So, punctually at three, Mesdames Marchant and Sanders duly arrived in Arbery Street, both smartly turned out in clean frocks and best hats, impressed by the awful significance of being in a lawyer’s office. Miss Drake, who always behaved impeccably with clients, greeted them with quelling courtesy and ushered them upstairs to our bare little meeting room with its empty bookcase and round table covered by a felt cloth. Having offered to bring us tea, she left the door ajar. Wolfe was present in the building in case of trouble but had been told not to show his face otherwise.
The meeting began quite well. Leah Marchant, who’d recently had such a severe haircut that her dead-straight bangs drew a sharp line under her hat, was quiet, ominously so. She sat much too still and stared at me fixedly. Mrs. Sanders produced from her bag several sheets of paper on which were written names, addresses, and signatures (or crosses) of friends and neighbors who had signed a petition stating that Mrs. Marchant was a responsible parent and ought to have her children returned. “Leah says she was treated shameful by that woman in the ’ome. Quarter of an hour, less, is all the time she ’ad with them kids,” said Mrs. Sanders. “We’ve ’eard nothin’ since. She’s sick of messin’ about. She wants the kids back. So we’ve tooken matters into our own ’ands and this is what we come up with.”
“That’s very helpful, thank you. I shall ensure that this is sent to the chairman of the board.”
“And in the meantime, we was wantin’ to know what you’ve been doin’ to get the children back.”
“Well, in the first place we have been taking advice. I was as dismayed as Leah by the matron’s attitude. However, we don’t want to upset the home any further.

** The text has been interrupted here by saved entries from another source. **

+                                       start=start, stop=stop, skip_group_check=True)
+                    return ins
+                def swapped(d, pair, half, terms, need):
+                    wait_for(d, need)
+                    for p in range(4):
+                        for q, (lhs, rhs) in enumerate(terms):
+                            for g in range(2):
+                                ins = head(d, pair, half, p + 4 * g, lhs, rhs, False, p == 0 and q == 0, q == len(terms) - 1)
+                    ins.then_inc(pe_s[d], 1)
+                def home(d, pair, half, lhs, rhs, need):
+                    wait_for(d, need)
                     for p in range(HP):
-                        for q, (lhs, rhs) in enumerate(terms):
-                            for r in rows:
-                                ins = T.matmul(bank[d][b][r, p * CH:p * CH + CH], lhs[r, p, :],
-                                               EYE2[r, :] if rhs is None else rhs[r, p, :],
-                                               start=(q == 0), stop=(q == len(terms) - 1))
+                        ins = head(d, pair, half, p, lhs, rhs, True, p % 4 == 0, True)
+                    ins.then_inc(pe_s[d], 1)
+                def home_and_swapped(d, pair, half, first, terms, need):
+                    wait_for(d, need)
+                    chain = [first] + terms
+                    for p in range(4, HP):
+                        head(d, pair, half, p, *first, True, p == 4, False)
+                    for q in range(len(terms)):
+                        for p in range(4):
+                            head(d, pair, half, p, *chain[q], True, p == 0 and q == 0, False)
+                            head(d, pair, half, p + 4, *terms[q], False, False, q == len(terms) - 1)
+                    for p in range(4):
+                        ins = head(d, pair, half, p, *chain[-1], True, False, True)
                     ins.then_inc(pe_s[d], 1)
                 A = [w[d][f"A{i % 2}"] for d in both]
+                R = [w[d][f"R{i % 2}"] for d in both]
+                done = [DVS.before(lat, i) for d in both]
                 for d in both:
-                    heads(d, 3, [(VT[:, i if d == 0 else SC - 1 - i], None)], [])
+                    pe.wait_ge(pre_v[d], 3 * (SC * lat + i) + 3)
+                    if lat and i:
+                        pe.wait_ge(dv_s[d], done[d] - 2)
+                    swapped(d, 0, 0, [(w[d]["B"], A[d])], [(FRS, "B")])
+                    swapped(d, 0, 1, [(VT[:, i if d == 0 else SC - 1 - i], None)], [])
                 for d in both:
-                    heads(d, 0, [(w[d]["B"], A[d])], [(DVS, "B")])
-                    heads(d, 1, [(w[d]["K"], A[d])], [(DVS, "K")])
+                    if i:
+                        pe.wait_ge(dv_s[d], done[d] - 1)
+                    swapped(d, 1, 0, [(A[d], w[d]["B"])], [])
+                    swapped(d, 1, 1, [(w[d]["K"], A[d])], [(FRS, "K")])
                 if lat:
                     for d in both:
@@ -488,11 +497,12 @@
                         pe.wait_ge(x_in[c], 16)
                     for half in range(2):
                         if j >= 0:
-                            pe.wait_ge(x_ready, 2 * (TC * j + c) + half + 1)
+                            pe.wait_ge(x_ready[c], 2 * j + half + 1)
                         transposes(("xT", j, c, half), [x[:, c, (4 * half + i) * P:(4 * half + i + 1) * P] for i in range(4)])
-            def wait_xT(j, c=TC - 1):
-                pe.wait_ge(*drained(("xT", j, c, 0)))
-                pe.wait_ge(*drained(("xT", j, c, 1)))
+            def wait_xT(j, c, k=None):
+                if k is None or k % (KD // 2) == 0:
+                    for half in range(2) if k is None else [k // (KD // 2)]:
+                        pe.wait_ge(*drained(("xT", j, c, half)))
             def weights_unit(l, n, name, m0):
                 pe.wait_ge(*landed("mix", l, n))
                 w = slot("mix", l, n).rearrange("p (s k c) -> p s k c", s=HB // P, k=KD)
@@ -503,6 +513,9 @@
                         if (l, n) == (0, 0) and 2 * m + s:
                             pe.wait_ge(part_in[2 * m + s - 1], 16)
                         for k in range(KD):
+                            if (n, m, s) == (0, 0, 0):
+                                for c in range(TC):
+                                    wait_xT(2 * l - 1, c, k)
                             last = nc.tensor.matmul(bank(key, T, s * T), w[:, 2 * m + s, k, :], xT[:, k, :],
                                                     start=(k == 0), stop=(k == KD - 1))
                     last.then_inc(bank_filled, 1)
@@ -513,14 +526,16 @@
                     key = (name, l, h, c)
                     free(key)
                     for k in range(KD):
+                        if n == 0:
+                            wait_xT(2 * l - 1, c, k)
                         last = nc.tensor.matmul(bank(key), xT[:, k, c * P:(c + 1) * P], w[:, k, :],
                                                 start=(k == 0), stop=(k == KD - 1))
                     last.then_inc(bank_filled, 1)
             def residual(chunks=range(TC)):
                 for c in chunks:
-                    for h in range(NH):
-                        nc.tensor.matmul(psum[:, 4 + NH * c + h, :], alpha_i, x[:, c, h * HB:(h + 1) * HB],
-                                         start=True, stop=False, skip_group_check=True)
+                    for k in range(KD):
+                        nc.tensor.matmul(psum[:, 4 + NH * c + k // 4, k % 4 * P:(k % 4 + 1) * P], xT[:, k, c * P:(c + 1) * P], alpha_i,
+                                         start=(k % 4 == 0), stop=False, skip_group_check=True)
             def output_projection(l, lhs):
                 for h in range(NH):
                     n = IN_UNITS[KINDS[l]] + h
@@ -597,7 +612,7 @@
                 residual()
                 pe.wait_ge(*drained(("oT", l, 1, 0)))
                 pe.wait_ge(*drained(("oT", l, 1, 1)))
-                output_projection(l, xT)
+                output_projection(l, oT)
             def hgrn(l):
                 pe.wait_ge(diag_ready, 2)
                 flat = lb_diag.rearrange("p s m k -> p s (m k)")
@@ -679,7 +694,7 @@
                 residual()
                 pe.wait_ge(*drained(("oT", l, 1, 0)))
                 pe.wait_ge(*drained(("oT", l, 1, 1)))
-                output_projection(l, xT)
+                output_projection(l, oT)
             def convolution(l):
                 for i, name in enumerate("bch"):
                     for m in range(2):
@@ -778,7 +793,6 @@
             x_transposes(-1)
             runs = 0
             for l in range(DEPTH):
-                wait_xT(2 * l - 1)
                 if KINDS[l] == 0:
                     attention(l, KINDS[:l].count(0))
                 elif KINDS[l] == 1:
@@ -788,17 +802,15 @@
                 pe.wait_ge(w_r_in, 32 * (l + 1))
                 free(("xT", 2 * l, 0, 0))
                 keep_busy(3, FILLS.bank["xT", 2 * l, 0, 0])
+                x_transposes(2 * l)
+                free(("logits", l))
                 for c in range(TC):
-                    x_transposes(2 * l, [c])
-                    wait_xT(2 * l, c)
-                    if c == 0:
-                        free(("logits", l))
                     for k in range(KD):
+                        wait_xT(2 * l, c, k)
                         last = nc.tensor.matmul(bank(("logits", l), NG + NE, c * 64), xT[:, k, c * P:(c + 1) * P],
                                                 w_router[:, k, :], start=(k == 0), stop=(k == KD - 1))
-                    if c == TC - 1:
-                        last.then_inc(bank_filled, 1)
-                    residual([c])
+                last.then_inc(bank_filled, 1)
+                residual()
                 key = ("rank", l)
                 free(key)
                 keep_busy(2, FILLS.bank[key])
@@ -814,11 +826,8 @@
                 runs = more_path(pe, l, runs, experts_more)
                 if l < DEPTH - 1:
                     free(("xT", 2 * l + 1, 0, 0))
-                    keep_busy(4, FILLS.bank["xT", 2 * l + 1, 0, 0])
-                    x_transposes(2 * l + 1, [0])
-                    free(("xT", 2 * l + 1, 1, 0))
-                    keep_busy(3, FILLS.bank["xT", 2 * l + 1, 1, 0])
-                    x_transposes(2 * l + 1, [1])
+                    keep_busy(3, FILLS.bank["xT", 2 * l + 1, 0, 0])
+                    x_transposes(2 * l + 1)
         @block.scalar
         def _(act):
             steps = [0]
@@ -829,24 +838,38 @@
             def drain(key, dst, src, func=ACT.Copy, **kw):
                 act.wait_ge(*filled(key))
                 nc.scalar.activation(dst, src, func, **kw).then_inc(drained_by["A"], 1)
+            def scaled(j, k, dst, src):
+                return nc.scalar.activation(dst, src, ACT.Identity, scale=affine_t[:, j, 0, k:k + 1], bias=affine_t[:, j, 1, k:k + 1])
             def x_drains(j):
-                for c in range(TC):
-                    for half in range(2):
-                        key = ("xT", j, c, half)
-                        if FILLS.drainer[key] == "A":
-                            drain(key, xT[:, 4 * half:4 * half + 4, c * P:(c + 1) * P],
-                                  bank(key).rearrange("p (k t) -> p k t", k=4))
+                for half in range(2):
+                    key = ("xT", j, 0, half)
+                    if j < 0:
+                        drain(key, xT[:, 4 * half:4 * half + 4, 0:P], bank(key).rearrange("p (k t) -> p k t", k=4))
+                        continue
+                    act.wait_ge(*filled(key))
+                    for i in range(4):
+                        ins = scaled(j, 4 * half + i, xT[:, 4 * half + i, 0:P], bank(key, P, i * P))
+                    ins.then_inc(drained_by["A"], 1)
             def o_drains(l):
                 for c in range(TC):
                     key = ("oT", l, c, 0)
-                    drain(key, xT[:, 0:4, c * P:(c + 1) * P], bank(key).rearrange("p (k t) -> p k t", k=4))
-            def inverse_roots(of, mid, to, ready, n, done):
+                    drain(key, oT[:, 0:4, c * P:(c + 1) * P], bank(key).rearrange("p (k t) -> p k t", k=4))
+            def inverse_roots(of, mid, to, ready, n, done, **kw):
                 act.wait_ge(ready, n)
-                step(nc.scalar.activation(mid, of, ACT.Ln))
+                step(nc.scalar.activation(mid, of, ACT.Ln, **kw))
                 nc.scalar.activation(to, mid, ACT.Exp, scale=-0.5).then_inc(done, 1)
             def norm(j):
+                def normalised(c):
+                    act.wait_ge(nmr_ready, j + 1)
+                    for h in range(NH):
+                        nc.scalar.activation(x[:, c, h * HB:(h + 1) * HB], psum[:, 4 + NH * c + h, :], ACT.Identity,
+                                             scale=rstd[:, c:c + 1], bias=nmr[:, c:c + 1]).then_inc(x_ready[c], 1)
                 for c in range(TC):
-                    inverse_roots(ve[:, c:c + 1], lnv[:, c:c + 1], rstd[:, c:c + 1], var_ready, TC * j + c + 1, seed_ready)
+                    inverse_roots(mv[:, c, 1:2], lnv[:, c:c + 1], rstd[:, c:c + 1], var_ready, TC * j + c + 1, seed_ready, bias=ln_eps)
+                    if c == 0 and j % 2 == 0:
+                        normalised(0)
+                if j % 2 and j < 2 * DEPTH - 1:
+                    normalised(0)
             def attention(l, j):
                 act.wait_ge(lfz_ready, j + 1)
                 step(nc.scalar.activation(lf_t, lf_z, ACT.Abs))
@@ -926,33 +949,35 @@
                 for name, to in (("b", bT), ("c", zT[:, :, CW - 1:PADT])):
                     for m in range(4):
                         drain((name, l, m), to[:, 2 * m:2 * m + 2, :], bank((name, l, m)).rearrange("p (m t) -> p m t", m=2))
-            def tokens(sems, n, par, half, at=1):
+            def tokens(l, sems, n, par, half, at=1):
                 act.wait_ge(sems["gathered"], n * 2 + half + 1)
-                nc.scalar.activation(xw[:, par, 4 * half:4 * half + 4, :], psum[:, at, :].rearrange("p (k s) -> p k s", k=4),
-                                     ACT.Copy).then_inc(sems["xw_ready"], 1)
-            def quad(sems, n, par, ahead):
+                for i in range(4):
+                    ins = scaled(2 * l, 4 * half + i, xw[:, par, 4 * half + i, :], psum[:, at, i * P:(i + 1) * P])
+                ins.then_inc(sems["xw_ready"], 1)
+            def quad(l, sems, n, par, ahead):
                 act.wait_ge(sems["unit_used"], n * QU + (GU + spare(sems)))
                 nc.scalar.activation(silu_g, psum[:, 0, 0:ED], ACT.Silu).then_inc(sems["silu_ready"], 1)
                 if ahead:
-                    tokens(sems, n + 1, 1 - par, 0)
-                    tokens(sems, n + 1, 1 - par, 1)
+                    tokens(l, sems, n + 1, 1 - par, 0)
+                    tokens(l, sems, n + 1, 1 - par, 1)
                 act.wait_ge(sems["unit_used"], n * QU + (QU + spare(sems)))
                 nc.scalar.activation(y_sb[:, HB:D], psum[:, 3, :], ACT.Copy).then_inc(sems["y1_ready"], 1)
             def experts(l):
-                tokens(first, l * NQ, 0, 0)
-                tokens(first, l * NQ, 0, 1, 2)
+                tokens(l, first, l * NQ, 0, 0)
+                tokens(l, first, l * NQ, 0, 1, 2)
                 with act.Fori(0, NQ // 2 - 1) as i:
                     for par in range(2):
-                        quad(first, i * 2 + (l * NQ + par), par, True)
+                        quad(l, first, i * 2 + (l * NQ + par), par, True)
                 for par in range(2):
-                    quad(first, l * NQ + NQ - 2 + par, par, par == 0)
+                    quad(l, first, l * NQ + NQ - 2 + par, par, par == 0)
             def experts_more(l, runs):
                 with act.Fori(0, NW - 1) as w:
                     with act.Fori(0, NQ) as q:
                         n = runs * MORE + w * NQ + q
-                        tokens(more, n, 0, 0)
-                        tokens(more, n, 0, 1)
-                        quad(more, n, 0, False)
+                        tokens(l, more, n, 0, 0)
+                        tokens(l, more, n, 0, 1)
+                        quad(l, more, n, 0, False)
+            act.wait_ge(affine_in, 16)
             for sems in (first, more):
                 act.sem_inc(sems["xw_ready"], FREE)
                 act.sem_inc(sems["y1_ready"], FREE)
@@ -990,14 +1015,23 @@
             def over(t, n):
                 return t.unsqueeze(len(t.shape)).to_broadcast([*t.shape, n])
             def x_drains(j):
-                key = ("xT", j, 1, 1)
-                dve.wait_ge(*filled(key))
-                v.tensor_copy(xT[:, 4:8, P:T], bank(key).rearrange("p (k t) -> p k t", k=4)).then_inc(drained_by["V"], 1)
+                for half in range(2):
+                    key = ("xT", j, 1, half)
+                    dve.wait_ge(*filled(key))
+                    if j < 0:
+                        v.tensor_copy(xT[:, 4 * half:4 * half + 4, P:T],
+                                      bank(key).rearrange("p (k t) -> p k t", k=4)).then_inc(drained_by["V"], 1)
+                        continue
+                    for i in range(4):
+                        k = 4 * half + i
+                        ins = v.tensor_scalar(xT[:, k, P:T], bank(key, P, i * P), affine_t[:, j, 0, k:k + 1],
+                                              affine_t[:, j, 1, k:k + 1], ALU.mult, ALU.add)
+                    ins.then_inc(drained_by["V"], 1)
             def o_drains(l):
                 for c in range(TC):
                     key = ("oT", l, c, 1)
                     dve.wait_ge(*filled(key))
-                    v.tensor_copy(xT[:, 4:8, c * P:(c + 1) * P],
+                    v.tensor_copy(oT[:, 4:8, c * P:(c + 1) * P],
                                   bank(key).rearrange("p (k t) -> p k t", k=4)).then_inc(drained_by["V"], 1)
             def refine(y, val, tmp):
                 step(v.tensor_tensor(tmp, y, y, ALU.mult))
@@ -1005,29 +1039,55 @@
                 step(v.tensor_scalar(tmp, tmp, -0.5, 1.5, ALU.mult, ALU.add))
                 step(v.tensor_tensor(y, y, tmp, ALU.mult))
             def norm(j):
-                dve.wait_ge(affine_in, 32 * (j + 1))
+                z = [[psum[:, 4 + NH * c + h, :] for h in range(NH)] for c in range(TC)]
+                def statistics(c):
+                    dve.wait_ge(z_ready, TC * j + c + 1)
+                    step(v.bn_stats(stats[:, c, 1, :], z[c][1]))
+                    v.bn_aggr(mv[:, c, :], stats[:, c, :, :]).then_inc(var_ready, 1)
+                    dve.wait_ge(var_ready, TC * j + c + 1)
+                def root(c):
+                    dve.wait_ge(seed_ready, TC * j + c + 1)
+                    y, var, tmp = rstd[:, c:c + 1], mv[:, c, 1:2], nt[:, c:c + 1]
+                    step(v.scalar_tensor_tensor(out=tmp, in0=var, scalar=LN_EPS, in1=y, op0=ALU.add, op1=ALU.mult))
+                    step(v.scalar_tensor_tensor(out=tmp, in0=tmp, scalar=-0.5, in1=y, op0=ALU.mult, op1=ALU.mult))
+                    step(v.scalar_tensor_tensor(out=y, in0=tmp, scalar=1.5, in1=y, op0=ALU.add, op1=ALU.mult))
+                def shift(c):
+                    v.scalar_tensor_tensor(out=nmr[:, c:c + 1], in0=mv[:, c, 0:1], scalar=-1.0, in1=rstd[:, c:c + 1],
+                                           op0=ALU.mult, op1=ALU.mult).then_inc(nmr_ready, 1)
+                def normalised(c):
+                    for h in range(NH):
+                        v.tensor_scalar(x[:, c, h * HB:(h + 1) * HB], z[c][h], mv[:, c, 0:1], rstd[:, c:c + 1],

We must tread carefully since it’s a delicate area.”

Delicate
for who?”
“The difficulty is that now the home has the right to keep the children unless we can prove that they will be materially better off with their mother. I’m afraid that the next step will be an inspection of the children’s living conditions, should they be returned. We would recommend that if you are not a regular churchgoer, Mrs. Marchant, you become one, so that we can get a priest to vouch for you. And it would be very helpful if there were relatives—your own or your husband’s, who could show an interest in the children.”
Leah’s face had reddened. Mrs. Sanders said: “Maud Grant over the way ’as a different man in every night and four kids under five crawlin’ in the gutter and nobody inspects ’er.”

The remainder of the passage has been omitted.